Data for analysis section start

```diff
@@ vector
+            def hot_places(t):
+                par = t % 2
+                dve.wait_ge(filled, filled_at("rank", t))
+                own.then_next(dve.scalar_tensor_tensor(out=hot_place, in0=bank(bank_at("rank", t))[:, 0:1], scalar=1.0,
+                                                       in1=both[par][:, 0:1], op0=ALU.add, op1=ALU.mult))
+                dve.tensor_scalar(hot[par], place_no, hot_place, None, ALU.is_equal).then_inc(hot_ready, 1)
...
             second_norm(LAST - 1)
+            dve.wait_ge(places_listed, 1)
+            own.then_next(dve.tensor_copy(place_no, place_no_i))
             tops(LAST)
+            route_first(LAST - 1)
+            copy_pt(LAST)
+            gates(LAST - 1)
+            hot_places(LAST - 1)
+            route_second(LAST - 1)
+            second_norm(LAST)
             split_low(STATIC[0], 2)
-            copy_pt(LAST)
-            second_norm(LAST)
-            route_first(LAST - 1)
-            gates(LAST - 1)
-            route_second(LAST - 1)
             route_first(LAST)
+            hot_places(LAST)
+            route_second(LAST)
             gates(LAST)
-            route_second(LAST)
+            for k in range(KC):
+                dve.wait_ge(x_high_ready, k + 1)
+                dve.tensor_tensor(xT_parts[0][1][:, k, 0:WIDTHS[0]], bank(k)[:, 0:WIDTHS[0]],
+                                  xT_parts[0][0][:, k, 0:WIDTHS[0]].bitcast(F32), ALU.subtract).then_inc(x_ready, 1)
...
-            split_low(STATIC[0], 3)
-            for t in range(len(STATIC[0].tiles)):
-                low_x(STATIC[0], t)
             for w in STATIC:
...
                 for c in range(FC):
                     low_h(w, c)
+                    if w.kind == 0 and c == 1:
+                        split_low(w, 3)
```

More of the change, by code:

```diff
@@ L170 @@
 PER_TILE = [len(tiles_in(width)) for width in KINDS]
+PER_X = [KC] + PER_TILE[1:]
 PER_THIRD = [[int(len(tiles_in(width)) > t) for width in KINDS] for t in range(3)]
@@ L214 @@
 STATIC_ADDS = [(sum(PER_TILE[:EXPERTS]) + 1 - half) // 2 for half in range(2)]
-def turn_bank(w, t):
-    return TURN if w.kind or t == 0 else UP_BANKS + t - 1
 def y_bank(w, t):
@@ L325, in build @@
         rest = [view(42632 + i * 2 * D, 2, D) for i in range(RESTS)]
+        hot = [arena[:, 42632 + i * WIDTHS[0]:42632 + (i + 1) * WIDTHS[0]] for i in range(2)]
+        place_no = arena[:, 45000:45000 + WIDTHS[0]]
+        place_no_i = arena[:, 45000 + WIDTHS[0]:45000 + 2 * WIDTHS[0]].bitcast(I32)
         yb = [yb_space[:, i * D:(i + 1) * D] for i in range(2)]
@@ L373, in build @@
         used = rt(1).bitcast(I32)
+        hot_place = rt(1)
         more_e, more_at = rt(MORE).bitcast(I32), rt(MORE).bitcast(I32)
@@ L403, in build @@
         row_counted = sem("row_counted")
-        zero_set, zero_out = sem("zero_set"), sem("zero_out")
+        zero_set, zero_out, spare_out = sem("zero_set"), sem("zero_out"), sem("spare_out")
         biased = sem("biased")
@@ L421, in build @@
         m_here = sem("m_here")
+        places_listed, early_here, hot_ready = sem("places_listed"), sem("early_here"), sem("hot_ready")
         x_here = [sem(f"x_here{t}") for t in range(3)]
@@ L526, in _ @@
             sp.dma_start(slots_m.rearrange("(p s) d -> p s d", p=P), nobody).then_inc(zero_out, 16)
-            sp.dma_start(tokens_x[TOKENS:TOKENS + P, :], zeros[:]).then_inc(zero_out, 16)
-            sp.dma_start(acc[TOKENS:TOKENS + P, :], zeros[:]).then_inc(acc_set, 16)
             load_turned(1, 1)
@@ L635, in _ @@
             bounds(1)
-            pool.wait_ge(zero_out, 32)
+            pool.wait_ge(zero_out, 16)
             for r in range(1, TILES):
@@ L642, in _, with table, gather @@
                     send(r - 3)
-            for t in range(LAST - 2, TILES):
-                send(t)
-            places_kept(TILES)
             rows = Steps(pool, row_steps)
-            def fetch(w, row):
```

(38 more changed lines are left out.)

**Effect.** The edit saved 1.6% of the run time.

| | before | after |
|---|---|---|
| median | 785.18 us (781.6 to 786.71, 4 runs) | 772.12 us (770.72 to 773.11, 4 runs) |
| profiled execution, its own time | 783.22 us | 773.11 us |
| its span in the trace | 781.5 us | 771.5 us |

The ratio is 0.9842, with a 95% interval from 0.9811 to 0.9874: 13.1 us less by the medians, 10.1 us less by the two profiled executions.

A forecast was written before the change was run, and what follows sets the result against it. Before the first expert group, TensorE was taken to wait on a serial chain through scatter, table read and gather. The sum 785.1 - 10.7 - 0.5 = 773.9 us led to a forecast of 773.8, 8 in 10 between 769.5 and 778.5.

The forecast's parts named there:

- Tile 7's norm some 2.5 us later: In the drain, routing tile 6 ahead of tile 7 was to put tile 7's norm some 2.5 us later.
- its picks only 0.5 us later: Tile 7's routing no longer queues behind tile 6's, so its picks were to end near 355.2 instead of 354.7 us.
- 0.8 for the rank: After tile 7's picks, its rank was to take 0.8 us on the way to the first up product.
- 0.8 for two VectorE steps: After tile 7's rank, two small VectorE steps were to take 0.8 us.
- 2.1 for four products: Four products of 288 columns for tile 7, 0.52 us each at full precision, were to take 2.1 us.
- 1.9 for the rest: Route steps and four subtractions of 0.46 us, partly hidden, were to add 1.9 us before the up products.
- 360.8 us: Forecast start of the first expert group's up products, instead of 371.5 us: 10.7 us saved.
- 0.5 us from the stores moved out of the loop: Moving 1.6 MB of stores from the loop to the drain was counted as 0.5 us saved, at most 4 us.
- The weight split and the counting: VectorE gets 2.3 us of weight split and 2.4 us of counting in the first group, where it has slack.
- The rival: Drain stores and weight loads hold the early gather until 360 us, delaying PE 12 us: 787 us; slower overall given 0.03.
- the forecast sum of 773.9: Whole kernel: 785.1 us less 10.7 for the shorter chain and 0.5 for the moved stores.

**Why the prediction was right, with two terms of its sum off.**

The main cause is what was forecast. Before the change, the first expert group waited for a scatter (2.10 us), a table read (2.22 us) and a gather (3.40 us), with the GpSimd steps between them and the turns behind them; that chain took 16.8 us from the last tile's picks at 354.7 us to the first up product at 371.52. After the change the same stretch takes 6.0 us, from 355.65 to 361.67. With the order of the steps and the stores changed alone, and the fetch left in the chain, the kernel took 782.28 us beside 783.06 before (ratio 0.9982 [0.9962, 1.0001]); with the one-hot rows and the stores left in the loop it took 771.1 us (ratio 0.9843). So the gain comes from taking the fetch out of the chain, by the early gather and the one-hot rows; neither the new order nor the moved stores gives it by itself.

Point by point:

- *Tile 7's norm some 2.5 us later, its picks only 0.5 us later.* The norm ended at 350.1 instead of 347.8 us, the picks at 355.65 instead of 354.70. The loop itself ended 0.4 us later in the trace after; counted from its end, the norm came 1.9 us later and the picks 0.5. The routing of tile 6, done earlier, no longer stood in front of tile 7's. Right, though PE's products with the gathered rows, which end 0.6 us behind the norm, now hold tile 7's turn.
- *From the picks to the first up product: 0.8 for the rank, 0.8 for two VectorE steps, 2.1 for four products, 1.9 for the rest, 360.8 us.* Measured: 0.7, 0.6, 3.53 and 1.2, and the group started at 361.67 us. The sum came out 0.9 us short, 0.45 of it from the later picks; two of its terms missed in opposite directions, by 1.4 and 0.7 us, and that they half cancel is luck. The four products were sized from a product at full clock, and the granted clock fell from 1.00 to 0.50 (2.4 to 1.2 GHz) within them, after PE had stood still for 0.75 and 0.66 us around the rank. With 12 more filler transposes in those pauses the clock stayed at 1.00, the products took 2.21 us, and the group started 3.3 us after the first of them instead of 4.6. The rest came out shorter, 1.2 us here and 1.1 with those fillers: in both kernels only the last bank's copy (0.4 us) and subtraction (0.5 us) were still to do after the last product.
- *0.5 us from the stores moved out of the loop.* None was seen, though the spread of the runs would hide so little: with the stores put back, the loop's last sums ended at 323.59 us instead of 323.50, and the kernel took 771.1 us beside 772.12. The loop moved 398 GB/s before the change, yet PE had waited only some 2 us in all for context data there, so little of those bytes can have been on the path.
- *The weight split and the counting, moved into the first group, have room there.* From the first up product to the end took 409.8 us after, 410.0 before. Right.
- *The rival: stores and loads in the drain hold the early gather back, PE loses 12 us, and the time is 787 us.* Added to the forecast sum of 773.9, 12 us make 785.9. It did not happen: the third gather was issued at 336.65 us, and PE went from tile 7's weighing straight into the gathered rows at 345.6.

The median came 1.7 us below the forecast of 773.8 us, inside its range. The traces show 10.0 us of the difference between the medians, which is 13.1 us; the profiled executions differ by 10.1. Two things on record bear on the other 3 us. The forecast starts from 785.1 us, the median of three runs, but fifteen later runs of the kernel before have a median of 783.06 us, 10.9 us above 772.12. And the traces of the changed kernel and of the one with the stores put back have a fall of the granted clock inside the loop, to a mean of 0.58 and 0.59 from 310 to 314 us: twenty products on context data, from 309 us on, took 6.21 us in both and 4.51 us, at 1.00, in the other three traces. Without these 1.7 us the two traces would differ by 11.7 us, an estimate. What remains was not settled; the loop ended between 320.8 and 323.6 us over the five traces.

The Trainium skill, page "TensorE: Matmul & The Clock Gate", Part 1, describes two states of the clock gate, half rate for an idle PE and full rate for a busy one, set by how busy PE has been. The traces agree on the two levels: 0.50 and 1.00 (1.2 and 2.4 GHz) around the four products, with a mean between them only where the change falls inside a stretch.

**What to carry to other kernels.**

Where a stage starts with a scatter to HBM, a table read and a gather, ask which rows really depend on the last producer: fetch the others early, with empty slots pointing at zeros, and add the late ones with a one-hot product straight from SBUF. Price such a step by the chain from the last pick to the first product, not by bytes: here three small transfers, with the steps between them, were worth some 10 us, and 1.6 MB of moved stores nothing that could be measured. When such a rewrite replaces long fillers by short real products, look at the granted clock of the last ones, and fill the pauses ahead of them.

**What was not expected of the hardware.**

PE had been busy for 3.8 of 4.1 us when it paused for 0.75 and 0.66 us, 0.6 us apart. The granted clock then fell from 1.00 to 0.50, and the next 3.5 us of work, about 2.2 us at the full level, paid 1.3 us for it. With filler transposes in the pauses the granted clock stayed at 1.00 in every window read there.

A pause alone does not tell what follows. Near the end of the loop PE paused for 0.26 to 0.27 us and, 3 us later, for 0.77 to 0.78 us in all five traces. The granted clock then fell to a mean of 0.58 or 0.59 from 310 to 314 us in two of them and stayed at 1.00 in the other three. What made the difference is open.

Data for analysis section end

__Task prompt__: Return every line of the entries above that the string "KINDS" appears in.

__Solution for this problem__:
 PER_TILE = [len(tiles_in(width)) for width in KINDS]
 PER_THIRD = [[int(len(tiles_in(width)) > t) for width in KINDS] for t in range(3)]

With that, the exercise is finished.